Tres días antes de las elecciones, participé en un coloquio con el Director General de Medio Ambiente de la Comisión Europea, el español Daniel Calleja; alguien en absoluto sospechoso de ecologismo antisistema ( ha sido, entre otras cosas, jefe de gabinete de Marcelino Oreja y de Loyola de Palacio).
Ante los muchos empresarios presentes, Calleja afirmó con rotundidad que en España no mejorará la competitividad si no se incorporan, en serio, las exigencias ambientales: reducción de toda forma de contaminación, protección de la biodiversidad, consumo responsable de las materias primas..

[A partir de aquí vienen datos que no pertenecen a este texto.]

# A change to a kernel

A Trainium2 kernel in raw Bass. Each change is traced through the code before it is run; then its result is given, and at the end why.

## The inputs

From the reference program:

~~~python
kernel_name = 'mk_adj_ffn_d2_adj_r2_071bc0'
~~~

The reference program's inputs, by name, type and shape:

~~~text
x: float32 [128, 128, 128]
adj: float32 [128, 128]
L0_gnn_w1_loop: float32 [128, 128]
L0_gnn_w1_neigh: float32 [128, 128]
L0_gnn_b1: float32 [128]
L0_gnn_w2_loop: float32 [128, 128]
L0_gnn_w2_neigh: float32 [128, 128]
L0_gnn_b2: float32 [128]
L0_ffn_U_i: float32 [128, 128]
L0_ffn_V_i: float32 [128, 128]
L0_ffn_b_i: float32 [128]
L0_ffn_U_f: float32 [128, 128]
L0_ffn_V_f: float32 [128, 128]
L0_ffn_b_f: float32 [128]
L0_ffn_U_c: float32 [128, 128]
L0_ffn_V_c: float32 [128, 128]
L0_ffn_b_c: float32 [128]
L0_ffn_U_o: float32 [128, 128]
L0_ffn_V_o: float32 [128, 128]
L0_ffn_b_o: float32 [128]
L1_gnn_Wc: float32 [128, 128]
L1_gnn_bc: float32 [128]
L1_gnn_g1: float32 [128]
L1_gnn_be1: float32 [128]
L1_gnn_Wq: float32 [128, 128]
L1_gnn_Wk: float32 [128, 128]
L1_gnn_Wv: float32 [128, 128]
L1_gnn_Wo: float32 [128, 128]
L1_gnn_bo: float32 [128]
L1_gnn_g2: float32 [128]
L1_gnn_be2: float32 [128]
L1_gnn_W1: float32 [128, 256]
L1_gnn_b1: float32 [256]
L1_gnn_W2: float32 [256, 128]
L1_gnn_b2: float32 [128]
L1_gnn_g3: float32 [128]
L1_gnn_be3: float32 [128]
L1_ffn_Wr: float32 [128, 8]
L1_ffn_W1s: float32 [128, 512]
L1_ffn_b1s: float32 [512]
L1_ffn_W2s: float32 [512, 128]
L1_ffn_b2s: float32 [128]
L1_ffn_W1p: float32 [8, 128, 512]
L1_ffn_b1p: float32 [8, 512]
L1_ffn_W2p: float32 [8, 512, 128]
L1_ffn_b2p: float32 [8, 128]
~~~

Un llamamiento desde las instancias europeas que viene acompañado de «palo “y de «zanahoria»: España puede ser multada por incumplir objetivos en energías renovables, y, al mismo tiempo, España puede beneficiarse extraordinariamente del acceso a fondos europeos para implantar tecnologías más limpias y eficientes.
Confío en que el futuro Gobierno sea capaz de reorientar el modelo productivo de acuerdo con estas pautas: no habrá verdadera recuperación económica si se siguen reduciendo costes laborales y retrocediendo en exigencias ambientales…
Pero no nos engañemos; no serán suficientes cambios puntuales aislados: es necesario un proceso de transformación muy profundo del modo de producir y de consumir.
En la magnífica novela de «Il Gattopardo», Lampedusa acuñó una expresión cargada de cinismo:» hay que cambiar algunas cosas para que no cambie nada». Y ese planteamiento subyace, por desgracia, en muchas de las decisiones en el ámbito empresarial o político, con las que se pretende demostrar que, por fin, se ha entendido la necesidad urgente de tener en cuenta las exigencias ecológicas, para evitar el colapso social y ambiental sobre el que nos alerta la comunidad científica.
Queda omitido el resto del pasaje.